RTF control, MS SQL Server

Post by pdi » 13 Jun 2012, 13:15

I have some troubles with the new RTF control. I hope you could help me.
I wanted to store the content of a RTF control (the text including the formatting) in a database field (Microsoft SQL Server 2008 R2). I tried different approaches and didn’t find a good solution. So I made a simple app.
It creates a table RtfTest in a database TEST. The table consists of five columns with different types (VARBINARY, VARCHAR, NVARCHAR, TEXT, IMAGE). You can save and load to each of the five fields.

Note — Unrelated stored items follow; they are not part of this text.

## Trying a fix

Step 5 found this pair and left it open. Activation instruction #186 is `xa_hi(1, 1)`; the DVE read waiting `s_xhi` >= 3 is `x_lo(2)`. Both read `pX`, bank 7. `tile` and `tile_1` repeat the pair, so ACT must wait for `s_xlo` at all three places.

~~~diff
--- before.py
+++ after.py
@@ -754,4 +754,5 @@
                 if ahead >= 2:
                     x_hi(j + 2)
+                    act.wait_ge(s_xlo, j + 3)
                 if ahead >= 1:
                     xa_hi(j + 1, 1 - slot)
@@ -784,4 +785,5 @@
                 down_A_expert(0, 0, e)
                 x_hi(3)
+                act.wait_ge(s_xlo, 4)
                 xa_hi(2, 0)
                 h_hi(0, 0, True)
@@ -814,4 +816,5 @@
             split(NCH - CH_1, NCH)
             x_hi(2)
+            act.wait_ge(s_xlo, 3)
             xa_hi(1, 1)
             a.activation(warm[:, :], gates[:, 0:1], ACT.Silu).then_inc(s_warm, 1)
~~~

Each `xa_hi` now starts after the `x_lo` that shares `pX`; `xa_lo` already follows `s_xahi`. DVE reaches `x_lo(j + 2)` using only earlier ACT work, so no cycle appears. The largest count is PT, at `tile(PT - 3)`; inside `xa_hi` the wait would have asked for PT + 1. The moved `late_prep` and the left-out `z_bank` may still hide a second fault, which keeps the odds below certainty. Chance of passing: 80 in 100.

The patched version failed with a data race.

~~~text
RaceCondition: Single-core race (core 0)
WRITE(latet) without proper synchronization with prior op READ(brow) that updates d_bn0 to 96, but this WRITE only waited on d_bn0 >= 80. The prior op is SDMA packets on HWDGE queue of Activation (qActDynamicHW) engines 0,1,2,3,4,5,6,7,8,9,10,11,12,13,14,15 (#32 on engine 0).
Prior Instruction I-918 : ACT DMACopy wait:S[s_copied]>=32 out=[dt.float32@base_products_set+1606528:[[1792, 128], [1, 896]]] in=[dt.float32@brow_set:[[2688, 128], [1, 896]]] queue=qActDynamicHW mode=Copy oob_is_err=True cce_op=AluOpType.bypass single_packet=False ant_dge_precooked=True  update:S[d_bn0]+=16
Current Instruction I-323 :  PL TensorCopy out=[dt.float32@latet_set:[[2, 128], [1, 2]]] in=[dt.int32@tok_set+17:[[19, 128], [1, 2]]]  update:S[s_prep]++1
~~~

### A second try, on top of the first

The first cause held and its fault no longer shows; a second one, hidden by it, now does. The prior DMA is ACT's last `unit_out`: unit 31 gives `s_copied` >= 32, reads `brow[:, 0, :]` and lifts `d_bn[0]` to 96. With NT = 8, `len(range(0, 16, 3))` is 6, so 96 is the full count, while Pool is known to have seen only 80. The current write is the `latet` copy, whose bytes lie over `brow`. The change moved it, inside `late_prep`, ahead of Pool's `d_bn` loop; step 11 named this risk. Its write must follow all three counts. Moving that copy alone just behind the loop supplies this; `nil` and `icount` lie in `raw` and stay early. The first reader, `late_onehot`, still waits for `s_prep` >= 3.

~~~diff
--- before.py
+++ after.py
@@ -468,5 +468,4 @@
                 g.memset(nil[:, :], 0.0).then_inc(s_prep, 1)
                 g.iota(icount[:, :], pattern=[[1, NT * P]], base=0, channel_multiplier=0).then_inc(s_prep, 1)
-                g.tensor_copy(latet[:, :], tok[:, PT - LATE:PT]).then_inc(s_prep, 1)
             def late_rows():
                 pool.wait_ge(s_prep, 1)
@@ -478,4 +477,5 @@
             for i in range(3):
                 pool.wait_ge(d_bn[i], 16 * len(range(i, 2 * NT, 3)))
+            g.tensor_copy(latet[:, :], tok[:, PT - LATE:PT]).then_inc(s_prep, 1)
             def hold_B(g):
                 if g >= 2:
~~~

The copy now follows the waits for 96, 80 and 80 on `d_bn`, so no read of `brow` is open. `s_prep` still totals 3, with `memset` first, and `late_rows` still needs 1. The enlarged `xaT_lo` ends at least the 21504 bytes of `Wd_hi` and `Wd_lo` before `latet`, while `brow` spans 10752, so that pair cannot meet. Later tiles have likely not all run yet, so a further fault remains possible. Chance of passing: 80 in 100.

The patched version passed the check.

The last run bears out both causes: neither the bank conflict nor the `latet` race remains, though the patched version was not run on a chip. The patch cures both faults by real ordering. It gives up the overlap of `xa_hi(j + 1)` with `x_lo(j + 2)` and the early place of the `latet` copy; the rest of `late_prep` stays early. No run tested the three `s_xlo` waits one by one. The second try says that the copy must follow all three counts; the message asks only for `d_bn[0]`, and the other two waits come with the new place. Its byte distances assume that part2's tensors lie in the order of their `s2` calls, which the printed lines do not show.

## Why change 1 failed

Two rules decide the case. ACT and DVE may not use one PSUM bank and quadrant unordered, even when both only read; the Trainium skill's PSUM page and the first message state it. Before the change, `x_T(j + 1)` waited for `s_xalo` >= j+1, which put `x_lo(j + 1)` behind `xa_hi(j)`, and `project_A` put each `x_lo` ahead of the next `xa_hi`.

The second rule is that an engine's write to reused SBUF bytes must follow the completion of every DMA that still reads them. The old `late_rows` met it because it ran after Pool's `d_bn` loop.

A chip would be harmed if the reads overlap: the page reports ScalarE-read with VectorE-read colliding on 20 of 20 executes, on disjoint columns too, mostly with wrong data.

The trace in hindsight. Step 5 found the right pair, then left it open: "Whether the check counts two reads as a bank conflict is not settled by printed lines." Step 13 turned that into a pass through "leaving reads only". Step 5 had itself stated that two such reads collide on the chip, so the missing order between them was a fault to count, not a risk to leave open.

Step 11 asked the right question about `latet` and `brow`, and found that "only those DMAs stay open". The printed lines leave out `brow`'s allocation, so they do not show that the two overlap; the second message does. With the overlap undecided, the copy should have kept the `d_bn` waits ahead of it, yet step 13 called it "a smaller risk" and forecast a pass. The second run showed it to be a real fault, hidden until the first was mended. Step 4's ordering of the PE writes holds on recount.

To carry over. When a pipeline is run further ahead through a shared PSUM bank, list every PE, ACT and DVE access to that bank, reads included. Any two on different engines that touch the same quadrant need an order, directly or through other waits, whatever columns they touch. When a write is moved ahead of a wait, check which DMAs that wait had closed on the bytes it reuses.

First I tried it with a simple string “Test”. This works for all columns except for VARBINARY. It doesn’t load the content from the database although the field contains a value. This test was done with Team Developer 6.0 SP5 and ODBC driver “SQL Server”. Then I changed to the new ODBC Driver “SQL Server Native Client 10.0”. This time only TEXT and IMAGE worked fine. All other didn’t load, although a value is stored in the corresponding database field. Then I tried the same with Team Developer 6.1 and got the same result.
My second try was a somehow larger RTF document. I inserted a picture. So the RTF document was about 2.5 MB. Now none of the five possibilities worked. The document TestRtf.pdf shows a table with the result of my tries. The number in the row "Save" shows the size of the corresponding field after saving the data (SELECT DATALENGTH(..) ..).
Is there any bug or do I miss something?
Thanks,
Peter.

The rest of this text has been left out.